There is NO bearer-token auth mode today. If you need API-key auth, that's a v2 item; for now, mTLS or trust the network.

GET /v1/health

Liveness probe. Used by load balancers, kubernetes readiness checks, or just curl to sanity-check the orchestrator is up.

Response:

{
  "status": "ok",
  "orchestrator_id": "fangs-orchestrator",
  "version": "dev"
}

POST /v1/runners/register

A runner introduces itself at startup. Idempotent — re-registering the same runner_id replaces the prior registration record.

Request body:

{
  "runner_id": "worker-1",
  "hostname": "fangs-runner-01",
  "capabilities": ["sensor", "sandbox.docker"],
  "kernel_version": "6.17.0-azure",
  "proto_version": 1
}

Response:

{
  "ok": true,
  "orchestrator_id": "fangs-orchestrator",
  "job_poll_interval": 5000000000,
  "heartbeat_interval": 30000000000
}

The intervals are nanoseconds (Go's time.Duration JSON encoding). The runner uses these to drive its long-poll cadence + heartbeat goroutine.

POST /v1/runners/{id}/heartbeat

Periodic ping. The runner sends one every heartbeat_interval (30s default). The orchestrator updates LastSeen + optional status fields.

Request body (all fields optional):

{
  "runner_id": "worker-1",
  "active_run_id": "18b2089cca6d1186...",
  "status": "running",
  "events_queued": 5
}

Response on known runner:

{"ok": true}

Response on UNKNOWN runner (e.g. orchestrator restarted + lost the in-memory registration):

{"ok": false, "unknown_runner": true}

The runner detects unknown_runner: true and re-registers automatically.

GET /v1/runners/{id}/jobs

Long-poll for the next job assigned to this runner.
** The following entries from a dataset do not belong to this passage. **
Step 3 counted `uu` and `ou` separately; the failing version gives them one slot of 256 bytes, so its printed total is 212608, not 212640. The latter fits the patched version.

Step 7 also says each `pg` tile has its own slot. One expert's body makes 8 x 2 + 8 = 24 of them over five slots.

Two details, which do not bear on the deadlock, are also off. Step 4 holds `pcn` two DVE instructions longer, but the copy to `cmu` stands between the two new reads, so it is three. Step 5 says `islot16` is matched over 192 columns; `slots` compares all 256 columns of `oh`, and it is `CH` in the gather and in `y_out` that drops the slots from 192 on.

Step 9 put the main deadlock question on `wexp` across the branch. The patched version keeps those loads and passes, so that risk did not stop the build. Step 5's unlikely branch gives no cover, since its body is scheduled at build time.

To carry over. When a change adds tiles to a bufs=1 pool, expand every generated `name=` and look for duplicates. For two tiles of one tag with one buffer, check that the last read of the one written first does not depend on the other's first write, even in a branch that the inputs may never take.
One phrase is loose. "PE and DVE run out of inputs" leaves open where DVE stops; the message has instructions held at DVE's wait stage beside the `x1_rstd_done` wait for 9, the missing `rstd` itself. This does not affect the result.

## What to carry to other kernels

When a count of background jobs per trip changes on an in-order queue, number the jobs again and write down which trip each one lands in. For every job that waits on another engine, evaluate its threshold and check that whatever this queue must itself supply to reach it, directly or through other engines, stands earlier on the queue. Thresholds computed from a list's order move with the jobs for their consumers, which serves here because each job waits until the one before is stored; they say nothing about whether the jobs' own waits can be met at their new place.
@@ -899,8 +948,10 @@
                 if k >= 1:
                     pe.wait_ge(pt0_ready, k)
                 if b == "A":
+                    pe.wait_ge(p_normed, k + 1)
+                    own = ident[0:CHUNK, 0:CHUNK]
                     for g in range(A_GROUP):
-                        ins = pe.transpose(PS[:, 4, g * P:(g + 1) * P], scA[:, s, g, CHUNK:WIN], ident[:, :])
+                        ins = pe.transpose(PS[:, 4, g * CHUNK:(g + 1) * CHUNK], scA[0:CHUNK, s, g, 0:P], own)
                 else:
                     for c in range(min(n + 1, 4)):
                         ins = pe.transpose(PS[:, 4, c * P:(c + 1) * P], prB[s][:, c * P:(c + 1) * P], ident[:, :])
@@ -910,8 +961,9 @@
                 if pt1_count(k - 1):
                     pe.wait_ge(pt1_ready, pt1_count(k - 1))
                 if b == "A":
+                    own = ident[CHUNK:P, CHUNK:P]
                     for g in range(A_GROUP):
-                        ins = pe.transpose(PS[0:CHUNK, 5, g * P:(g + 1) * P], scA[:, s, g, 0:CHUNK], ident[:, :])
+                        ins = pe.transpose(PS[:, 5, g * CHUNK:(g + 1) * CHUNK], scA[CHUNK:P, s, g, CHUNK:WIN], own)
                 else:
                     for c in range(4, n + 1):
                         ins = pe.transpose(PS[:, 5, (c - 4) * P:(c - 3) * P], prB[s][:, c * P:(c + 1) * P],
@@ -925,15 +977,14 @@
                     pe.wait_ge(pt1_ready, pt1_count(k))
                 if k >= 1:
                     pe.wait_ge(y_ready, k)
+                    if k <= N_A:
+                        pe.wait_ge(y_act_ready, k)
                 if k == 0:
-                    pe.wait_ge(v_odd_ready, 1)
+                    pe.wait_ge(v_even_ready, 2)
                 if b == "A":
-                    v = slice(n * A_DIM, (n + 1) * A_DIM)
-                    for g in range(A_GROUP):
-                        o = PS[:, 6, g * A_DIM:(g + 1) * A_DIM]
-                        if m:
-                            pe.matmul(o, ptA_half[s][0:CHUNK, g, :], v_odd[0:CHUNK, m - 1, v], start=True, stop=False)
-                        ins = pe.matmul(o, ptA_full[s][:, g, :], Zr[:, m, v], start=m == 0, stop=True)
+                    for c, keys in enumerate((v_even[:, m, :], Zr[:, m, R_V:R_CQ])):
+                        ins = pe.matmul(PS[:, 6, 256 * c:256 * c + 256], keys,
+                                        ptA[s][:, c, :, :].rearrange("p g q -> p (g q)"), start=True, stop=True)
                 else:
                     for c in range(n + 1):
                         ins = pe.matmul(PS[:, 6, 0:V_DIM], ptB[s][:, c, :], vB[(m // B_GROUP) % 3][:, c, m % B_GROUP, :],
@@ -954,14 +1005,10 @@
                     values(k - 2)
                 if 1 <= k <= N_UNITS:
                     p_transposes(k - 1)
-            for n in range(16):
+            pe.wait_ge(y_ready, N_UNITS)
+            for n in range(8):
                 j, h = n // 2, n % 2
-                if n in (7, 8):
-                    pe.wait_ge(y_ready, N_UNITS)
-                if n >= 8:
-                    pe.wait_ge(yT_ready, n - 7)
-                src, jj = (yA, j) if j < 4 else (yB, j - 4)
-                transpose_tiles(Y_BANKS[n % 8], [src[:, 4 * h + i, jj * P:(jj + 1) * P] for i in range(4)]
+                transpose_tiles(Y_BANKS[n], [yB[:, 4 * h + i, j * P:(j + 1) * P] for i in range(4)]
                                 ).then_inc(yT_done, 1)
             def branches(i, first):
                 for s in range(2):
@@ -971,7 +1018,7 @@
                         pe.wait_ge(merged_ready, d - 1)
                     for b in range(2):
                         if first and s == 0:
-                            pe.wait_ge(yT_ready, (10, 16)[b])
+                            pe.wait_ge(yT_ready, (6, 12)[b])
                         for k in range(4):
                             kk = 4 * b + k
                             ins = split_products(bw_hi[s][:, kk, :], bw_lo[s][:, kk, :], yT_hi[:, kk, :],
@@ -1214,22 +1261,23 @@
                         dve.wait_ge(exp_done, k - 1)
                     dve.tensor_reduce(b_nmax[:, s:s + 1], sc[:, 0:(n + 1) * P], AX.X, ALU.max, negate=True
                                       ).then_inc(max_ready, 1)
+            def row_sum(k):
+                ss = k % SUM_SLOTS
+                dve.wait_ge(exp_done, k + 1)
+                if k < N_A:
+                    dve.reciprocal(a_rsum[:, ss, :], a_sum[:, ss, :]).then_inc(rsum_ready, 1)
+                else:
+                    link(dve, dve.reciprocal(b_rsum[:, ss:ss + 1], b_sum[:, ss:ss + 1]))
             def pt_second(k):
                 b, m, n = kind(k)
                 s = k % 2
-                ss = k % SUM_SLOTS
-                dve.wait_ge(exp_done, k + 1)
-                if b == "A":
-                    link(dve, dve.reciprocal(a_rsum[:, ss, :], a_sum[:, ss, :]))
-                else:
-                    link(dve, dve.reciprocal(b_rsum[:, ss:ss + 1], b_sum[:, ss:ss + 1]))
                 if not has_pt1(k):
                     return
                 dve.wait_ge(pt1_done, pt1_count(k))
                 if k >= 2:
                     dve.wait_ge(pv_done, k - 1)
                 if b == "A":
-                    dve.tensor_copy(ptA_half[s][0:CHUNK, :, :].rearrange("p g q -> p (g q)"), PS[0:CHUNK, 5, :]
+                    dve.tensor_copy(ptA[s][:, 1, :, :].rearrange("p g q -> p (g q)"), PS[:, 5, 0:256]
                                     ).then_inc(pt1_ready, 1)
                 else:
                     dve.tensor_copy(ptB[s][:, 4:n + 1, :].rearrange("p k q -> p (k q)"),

Server-side wait caps at 25 seconds; the runner uses a 30s timeout to give the server time to win the race.

Responses:

Status Meaning
200 OK a Job is available; body is the Job JSON
204 No Content wait expired, no work; runner sleeps job_poll_interval then polls again
404 Not Found runner-id isn't registered; runner should re-register

Job body (sandbox_scan):

{
  "run_id": [24, 178, 8, 156, 202, 190, 201, 128, 0, 0, 0, 0, 0, 0, 0, 0],
  "kind": "sandbox_scan",
  "package_name": "axios",
  "version": "1.7.7",
  "watched_paths": [
    {"prefix": "/etc/"},
    {"prefix": "/etc/shadow", "cred_tagged": true},
    ...
  ],
  "duration": 60000000000,
  "sandbox": {
    "image": "node:20-slim",
    "command": ["sh", "-c", "cd /tmp && mkdir -p t && cd t && npm init -y >/dev/null && npm install axios@1.7.7 2>&1 | tail; sleep 2"],
    "network_mode": "bridge",
    "pull_policy": "missing",
    "user": "0:0",
    "grace_period": 2000000000,
    "cgroup_parent": "/fangs/<runid>"
  },
  "dispatched_at": "2026-05-22T01:23:45.678Z"
}

run_id is a 16-byte ULID-shaped identifier. The runner hex-encodes it for use in subsequent endpoint URLs.

POST /v1/scans

Operator queues a scan. The orchestrator inserts a runs row with state=pending and dispatches via the in-memory queue.

Request body:

{
  "target_runner": "worker-1",
  "Job": {
    "kind": "sandbox_scan",
    "package_name": "lodash",
    "version": "4.18.1",
    "duration": 60000000000,
    "sandbox": { /* same shape as above */ }
  }
}

Notably absent from Job: watched_paths. When the request omits them, the orchestrator stamps in its configured defaults (from config/orchestrator.yaml) so config edits take effect for every caller without changes on the caller side. Pass an explicit watched_paths to override.

Response:

{
  "queued": true,
  "run_id": "18b2089cca6d11860000000000000000"
}

run_id is hex-encoded so it's URL/log-friendly.

Errors:

Status Meaning
400 Bad Request malformed JSON / missing required fields
404 Not Found target_runner isn't registered
500 Internal Server Error storage write failed

POST /v1/runs/{run_id}/events

Runner streams NDJSON event batches to this endpoint. One EventBatch per JSON object, separated by newlines.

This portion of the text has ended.